It’s like losing your job or having someone break up with you—you might think, yeah, we weren’t really that good together, but just the act of NOT SEEING IT COMING can make you feel nutso, and that reality somehow didn’t line up with your expectations is enough to make you lose your mind, just for a few minutes. But the recovery from that momentary loss can really be difficult. Because hey, if you didn’t see THAT coming, what else won’t you see coming? What else is going to just blindside you completely unexpectedly? And of course there’s no way to prepare for that kind of thing, but the mind doesn’t really comprehend that, only that if it happened once, we can learn from it, and prepare, in case it does happen again.
Here’s my question, now, though: what the hell can we do about this? What is the piece of adequate activism here? My first thought is that they MUST be doing something illegal, they must be crossing some line or committing some act of discrimination, because HELLO, they so clearly are.

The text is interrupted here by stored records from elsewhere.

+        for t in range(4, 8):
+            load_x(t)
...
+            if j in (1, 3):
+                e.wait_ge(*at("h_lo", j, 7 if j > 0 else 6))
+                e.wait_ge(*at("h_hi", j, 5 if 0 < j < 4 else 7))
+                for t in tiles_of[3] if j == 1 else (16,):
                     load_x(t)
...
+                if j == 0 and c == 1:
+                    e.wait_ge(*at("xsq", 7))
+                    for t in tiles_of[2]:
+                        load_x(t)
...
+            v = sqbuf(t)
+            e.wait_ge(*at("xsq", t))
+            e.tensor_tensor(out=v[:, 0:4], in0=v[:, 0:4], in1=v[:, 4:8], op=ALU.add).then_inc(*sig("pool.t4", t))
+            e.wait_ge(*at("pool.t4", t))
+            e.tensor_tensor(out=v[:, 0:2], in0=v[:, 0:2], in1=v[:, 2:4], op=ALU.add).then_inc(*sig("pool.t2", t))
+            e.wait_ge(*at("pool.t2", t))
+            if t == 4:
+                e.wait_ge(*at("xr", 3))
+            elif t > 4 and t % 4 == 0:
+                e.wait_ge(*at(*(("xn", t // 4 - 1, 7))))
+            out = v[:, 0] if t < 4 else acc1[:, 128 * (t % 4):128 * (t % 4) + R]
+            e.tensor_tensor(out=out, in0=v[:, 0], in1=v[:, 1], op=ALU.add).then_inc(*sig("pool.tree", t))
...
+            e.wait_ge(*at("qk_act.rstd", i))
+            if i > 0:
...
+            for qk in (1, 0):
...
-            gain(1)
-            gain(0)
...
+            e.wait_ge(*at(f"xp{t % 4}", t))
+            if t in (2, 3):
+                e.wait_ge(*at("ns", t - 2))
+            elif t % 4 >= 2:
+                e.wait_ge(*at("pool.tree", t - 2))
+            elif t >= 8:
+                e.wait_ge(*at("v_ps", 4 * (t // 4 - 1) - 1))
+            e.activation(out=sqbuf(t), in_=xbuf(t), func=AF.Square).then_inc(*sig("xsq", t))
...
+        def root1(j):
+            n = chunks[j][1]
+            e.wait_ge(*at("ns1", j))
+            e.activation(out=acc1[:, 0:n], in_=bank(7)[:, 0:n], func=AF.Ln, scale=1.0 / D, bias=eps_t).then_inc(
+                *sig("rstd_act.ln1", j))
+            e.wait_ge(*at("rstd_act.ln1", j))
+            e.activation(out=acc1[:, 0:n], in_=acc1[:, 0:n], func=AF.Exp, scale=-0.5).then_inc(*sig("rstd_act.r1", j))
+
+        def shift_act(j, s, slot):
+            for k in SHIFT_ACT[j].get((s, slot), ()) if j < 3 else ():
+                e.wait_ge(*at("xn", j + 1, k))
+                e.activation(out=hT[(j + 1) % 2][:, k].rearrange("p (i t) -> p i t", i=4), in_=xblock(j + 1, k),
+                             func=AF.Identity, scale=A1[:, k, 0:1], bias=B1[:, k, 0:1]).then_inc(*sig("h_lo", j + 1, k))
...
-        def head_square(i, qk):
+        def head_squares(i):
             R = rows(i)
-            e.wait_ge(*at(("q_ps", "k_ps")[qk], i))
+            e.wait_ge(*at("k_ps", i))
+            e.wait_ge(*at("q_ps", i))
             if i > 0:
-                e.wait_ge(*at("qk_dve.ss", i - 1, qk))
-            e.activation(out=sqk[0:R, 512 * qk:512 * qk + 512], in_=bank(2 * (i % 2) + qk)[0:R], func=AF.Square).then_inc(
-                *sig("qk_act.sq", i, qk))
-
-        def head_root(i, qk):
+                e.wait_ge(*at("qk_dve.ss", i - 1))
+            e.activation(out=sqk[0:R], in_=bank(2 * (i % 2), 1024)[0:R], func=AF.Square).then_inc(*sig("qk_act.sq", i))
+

But they threw a “prom.” Teachers and school administrators showed up at it, so it was a “real” event. That all the other students went somewhere else doesn’t have any legal ramification, somehow, right?
Because it is TOTALLY LEGAL to hold a separate prom. It is totally legal for people to hold private parties and not invite certain people, regardless of whether it is due to their gender identity, sexual orientation, race or ethnicity, or if you just simply don’t like that person. This is, in my understanding, how many of the segregated proms still exist and operate in the South: because they are private. And of course these events are products of a culture that makes it normal to have a segregated prom.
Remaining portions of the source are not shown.